§ **WORK REQUIRED**
The job is to find each line of the records below that includes the word "slotm" and copy it.

[Stored records]
--------

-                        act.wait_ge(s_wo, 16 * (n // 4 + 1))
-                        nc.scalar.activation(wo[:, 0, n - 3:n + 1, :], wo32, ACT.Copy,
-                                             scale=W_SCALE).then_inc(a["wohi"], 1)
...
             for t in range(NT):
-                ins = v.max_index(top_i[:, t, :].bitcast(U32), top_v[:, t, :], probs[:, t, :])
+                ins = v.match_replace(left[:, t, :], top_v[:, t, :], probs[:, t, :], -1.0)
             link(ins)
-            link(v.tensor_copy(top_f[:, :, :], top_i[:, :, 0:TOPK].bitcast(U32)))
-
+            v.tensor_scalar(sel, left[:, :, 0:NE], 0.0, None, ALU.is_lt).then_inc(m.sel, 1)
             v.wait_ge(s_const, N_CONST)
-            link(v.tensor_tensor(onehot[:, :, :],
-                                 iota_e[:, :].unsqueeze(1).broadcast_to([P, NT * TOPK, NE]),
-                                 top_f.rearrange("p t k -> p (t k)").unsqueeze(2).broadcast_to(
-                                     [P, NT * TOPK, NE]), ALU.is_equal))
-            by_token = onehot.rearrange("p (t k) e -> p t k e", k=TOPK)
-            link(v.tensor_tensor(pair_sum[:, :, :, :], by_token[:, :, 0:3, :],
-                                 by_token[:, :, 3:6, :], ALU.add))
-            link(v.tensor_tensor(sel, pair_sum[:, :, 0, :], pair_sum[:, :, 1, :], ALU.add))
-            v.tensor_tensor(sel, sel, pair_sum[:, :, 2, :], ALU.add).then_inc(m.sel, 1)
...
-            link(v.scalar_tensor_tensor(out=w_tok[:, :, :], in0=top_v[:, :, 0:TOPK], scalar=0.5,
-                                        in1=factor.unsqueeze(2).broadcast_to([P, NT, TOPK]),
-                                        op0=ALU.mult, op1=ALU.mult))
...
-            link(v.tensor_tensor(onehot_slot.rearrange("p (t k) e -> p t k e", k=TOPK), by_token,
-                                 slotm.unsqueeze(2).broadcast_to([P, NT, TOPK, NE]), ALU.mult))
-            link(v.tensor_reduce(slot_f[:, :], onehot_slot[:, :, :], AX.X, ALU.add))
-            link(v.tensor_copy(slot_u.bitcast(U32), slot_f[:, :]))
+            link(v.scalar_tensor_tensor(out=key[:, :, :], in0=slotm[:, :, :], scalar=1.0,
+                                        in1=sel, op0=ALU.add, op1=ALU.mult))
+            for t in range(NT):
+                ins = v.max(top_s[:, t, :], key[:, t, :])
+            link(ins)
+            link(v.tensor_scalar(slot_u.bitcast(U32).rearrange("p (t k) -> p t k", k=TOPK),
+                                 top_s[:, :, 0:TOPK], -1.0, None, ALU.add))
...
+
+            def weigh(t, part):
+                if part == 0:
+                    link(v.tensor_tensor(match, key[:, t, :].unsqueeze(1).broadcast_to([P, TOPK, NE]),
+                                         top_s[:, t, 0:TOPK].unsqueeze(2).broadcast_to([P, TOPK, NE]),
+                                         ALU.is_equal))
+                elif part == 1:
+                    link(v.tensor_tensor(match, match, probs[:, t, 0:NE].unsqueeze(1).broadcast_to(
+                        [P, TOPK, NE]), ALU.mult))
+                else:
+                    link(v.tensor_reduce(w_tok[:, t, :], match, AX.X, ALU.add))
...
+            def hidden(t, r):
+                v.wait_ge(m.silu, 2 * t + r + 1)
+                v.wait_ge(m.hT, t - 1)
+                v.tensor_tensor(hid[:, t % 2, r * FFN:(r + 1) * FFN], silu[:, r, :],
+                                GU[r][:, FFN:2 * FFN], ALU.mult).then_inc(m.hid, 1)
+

--------

§ **SOLUTION FOR THIS EXERCISE**
-                                 slotm.unsqueeze(2).broadcast_to([P, NT, TOPK, NE]), ALU.mult))
+            link(v.scalar_tensor_tensor(out=key[:, :, :], in0=slotm[:, :, :], scalar=1.0,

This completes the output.